Show Me the Money

If last week’s political forum between MaryGail Douglas (D) and William Gray (R) is any indication, the voters in District 41 will have a tough choice in November between two very good candidates for the State House of Representatives. The candidates proved that political discourse can be instructive without being destructive, and in all likelihood the voters walked out of the Christ Central Community Center with a better picture of who the candidates were at a fundamental level.

They agreed on much, particularly when it comes to the big issues facing the district – economic development, infrastructure, bipartisanship and the importance of education – but diverged on ethics reforms and cleansing the political system of corporate interests.

And without the latter, the former may only be so much effluvium, belched into the wind to be blown to the four corners of the Earth.

While Douglas advocated rewriting South Carolina’s ethics laws from scratch, Gray maintained that ethics cannot be legislated and that we, as voters, should demand better candidates instead of tougher laws. While Douglas was open to the idea of a public referendum to determine if elections should be purged of private interests and paid for by a public fund, Gray found the idea of regulating how much anyone could contribute to anyone they wanted unpalatable and unconstitutional.

Although we disagree with Gray on the first part, we agree on the second part. More importantly, so does the U.S. Supreme Court, which, in the Citizens United case ruled that, essentially, money was speech. It would, therefore, take a Constitutional amendment to liberate our political process from the shackles of corporate interests, and that is something that is not even part of the national conversation at this point.

But it should be.

If we accept the Court’s logic that money is speech, and in America we enjoy the right of free speech, we must also acknowledge that some people have more money than others. Therefore, some people are more free than others – and in America, that just doesn’t wash.

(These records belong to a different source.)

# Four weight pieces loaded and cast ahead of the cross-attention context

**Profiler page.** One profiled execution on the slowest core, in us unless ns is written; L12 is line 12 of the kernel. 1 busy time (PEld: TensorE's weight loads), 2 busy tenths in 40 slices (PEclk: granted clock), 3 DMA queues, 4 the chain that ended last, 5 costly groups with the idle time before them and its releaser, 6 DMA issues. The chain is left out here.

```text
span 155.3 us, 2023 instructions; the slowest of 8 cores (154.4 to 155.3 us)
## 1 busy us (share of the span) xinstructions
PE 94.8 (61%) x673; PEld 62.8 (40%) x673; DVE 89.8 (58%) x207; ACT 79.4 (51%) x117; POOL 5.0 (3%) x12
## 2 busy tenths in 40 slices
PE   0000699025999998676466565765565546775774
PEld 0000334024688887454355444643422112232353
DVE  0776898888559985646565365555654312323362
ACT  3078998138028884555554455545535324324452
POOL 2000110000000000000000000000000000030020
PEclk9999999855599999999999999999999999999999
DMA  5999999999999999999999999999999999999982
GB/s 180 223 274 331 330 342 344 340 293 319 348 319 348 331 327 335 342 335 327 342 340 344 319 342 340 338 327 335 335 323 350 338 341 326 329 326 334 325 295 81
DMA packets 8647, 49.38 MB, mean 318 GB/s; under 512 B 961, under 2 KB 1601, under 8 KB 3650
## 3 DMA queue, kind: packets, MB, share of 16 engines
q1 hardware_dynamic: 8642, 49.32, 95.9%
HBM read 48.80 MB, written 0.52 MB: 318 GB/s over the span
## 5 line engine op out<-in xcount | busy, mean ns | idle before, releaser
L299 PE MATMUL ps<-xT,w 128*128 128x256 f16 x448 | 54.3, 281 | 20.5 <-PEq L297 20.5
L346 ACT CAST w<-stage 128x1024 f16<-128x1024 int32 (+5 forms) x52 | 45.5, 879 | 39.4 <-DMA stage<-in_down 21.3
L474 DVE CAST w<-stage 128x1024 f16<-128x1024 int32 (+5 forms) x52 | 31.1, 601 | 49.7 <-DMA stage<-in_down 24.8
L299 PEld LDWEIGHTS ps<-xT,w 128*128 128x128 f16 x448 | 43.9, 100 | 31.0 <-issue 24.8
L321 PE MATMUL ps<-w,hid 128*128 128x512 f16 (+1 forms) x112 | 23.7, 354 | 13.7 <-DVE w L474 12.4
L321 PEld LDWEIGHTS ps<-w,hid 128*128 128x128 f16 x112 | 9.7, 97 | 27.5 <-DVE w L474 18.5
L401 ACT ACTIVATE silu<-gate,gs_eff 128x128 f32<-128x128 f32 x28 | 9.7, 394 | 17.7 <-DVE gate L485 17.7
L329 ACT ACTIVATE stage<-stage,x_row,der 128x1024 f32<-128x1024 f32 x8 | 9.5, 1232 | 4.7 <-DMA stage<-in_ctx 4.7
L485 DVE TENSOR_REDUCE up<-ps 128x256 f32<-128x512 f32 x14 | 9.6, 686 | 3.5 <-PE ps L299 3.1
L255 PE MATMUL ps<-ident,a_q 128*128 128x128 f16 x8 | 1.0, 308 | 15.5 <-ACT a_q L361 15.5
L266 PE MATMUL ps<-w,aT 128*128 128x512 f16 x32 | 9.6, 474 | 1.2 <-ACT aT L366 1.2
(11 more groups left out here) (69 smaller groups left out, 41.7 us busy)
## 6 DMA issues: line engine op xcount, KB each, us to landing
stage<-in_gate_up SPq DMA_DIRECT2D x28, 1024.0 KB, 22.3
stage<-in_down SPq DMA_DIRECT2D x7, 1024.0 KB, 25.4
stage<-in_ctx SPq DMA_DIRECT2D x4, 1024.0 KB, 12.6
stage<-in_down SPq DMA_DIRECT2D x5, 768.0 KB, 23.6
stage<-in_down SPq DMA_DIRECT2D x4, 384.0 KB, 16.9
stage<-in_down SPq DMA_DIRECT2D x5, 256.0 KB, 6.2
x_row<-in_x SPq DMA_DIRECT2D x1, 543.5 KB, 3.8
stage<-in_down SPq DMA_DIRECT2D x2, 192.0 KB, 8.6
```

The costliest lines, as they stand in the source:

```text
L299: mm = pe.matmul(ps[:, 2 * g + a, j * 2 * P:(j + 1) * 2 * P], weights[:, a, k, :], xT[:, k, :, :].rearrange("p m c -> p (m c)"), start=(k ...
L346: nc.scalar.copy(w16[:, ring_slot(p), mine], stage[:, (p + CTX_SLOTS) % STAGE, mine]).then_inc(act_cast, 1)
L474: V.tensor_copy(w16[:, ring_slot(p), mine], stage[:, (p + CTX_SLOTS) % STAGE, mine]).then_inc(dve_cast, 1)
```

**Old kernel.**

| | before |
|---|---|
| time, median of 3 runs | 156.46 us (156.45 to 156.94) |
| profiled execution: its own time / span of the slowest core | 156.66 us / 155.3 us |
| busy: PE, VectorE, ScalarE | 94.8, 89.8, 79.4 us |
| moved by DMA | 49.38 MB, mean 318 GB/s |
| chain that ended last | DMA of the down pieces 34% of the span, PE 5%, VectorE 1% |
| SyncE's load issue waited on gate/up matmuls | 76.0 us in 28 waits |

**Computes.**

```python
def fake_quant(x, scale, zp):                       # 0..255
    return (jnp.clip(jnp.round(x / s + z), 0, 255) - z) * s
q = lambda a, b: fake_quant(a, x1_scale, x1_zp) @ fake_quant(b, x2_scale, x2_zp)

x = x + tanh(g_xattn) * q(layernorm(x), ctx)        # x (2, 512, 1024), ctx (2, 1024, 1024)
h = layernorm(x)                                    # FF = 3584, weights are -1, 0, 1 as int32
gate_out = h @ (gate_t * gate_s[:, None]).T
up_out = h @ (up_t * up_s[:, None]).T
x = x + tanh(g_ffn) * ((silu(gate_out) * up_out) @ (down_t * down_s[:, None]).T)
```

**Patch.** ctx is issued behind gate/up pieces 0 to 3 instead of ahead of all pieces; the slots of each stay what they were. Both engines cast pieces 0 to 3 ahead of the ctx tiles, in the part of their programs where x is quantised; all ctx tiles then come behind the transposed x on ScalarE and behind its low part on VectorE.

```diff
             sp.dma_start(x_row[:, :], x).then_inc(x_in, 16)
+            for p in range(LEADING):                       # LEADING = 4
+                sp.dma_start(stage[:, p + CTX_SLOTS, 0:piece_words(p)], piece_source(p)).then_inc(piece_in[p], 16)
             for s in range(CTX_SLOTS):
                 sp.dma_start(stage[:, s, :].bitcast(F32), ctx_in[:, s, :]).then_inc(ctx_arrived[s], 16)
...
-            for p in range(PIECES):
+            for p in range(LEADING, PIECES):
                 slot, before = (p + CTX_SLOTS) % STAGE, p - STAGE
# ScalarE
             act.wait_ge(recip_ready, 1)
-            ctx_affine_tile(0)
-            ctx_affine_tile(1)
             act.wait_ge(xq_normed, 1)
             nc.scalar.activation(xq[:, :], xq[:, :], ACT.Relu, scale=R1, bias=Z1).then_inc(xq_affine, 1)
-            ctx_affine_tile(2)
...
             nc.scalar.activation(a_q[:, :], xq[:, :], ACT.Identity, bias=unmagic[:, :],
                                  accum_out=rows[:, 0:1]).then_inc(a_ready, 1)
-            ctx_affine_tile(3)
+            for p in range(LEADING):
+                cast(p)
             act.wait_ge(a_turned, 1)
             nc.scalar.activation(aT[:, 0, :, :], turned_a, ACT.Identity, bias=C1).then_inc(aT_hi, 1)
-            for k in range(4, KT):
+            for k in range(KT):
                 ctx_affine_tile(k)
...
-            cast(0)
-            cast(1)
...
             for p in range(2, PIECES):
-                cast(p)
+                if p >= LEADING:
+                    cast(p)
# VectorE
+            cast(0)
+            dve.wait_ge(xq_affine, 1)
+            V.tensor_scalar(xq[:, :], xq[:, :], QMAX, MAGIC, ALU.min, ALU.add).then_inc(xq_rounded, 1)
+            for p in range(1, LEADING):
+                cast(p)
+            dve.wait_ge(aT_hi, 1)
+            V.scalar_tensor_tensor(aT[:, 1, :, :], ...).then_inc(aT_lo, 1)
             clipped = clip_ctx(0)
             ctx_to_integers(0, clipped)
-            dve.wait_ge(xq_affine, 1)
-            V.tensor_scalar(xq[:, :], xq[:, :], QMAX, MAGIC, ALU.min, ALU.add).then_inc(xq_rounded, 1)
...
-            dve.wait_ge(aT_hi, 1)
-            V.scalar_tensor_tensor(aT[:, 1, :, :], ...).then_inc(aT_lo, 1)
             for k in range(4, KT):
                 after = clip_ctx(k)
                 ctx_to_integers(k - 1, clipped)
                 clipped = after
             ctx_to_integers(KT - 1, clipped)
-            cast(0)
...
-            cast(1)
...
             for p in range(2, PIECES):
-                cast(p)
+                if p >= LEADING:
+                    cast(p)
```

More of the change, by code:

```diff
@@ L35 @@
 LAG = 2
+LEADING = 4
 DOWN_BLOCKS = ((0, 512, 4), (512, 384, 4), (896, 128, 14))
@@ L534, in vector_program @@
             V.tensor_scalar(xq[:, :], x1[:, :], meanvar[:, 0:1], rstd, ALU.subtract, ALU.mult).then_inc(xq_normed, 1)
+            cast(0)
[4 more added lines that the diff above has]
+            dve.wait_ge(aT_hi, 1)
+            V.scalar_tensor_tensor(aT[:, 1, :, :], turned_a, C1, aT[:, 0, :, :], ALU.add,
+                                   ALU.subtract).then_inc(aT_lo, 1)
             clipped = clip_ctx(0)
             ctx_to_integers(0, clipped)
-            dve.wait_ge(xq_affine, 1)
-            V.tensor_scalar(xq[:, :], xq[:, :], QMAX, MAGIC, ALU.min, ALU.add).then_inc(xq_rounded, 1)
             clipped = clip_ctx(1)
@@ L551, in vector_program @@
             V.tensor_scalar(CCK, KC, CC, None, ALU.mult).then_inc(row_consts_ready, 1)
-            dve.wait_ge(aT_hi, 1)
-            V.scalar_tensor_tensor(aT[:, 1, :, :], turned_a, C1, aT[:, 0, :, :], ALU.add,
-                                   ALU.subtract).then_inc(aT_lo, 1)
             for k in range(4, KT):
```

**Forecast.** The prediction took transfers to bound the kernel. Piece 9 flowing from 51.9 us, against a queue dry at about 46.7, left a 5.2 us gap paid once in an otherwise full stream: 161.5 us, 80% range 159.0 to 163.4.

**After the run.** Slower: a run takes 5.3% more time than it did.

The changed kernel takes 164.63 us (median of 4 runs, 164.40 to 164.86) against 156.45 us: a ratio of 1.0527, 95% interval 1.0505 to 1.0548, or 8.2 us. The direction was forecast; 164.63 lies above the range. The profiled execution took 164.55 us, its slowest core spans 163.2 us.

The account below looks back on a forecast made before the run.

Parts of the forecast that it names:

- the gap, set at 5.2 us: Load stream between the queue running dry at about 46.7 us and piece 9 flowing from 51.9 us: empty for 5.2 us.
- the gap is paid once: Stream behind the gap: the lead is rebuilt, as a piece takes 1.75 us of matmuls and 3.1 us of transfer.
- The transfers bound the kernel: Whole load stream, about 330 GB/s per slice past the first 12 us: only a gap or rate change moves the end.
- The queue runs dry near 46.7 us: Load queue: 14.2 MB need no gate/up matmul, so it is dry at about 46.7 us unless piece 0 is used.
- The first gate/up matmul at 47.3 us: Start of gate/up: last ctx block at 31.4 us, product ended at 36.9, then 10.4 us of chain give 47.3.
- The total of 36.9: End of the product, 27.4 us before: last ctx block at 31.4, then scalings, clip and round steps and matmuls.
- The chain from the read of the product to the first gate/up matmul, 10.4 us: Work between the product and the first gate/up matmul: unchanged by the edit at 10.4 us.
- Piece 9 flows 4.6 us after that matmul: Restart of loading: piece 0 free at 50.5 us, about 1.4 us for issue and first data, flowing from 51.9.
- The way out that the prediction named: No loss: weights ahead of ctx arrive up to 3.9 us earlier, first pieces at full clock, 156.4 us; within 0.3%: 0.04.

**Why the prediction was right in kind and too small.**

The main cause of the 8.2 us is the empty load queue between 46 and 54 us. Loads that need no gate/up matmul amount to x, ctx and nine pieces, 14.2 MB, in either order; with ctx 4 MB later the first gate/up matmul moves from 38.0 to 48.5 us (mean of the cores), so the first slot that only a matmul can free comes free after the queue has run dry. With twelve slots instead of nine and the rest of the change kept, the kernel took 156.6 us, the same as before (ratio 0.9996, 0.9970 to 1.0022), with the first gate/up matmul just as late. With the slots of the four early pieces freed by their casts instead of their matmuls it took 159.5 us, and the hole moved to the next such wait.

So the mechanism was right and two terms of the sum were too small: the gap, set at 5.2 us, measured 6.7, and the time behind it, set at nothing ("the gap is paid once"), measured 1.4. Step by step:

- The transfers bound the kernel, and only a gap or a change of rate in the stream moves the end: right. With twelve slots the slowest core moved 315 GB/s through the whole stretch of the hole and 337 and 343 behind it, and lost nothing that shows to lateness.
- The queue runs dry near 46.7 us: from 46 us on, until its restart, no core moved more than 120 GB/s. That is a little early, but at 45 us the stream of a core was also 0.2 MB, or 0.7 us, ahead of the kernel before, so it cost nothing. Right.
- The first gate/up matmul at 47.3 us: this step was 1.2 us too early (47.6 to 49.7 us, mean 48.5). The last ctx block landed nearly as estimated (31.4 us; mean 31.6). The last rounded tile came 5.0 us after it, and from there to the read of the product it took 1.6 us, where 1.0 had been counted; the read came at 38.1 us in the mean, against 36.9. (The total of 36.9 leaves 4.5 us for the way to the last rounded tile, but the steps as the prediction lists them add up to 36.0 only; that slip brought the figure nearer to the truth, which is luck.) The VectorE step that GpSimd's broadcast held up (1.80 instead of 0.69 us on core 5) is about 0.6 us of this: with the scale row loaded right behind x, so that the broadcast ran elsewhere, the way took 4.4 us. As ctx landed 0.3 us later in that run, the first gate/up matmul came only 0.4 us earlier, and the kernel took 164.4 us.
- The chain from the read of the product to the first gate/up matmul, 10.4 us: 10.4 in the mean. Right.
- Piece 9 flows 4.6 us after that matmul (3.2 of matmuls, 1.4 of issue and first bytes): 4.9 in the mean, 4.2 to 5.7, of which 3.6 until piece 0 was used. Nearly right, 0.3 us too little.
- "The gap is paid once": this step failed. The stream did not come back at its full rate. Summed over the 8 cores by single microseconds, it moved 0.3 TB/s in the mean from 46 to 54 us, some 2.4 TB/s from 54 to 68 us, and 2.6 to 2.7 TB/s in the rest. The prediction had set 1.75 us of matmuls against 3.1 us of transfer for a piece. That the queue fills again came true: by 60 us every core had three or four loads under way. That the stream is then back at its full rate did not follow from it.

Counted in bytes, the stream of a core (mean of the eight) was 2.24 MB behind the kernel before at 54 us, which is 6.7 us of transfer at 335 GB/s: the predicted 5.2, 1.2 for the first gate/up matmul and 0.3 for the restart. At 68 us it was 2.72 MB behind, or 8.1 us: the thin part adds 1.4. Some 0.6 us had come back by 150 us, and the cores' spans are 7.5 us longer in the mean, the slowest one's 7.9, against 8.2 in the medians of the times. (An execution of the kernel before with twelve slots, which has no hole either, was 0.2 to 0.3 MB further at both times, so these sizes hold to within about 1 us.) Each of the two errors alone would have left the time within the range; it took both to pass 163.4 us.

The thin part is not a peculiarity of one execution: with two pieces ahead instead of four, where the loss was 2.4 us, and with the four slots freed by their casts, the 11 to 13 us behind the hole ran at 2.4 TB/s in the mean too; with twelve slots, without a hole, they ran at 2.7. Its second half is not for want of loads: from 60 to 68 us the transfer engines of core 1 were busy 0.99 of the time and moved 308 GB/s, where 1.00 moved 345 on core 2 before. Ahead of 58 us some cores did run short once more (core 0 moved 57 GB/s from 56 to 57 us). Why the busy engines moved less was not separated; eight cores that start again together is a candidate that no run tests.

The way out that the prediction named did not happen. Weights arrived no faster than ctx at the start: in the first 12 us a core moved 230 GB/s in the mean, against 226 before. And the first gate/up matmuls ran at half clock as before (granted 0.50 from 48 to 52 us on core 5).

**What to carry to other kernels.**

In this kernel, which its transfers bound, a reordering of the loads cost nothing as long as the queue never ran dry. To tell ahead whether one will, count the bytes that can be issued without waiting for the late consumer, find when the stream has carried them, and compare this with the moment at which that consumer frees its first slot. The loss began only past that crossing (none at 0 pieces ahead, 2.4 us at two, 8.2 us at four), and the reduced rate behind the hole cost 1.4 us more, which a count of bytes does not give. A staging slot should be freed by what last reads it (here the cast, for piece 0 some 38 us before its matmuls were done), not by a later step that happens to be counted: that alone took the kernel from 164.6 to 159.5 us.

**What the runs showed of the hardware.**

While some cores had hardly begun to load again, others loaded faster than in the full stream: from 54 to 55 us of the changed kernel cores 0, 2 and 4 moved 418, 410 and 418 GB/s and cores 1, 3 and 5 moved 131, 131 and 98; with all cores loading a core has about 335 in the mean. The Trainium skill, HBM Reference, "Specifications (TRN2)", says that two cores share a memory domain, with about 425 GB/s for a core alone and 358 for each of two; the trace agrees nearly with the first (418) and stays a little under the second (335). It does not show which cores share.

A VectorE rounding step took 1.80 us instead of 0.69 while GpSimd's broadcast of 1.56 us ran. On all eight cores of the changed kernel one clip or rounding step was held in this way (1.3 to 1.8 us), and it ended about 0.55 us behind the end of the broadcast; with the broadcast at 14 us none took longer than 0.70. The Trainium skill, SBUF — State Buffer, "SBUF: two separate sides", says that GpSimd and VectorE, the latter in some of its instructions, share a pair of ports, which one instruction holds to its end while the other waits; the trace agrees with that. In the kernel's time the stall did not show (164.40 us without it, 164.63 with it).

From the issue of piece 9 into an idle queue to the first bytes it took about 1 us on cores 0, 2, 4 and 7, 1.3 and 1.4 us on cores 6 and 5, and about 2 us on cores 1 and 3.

We appreciate Mr. Gray’s idealism when he says good candidates would not be beholden to those who control the purse strings of the election process, and as far as his candidacy goes we are confident that he is correct. But imagine a world where politicians spend less time kowtowing to corporate and union bankers and more time actually reading the legislation they pass, more time serving the people they represent.

It could happen, if we the people want it bad enough, and it would only cost taxpayers about $20 a year. It would also require some financial sacrifices from television and radio, but those are the public airwaves, after all. We own them, and we could demand that, during election years, a portion of them be donated for political time. It would also require some similar sacrifices from newspapers nationwide, but wouldn’t it be worth it to know your representative actually represented you?

This dream of a clean political system may be more idealistic, at the end of the day, than Mr. Gray’s view of good candidates, and it may take a lot of shouting down here at the state and local levels before it reaches the national stage. But if it is worth shouting about at all, the outcry has to begin somewhere.

Why not here?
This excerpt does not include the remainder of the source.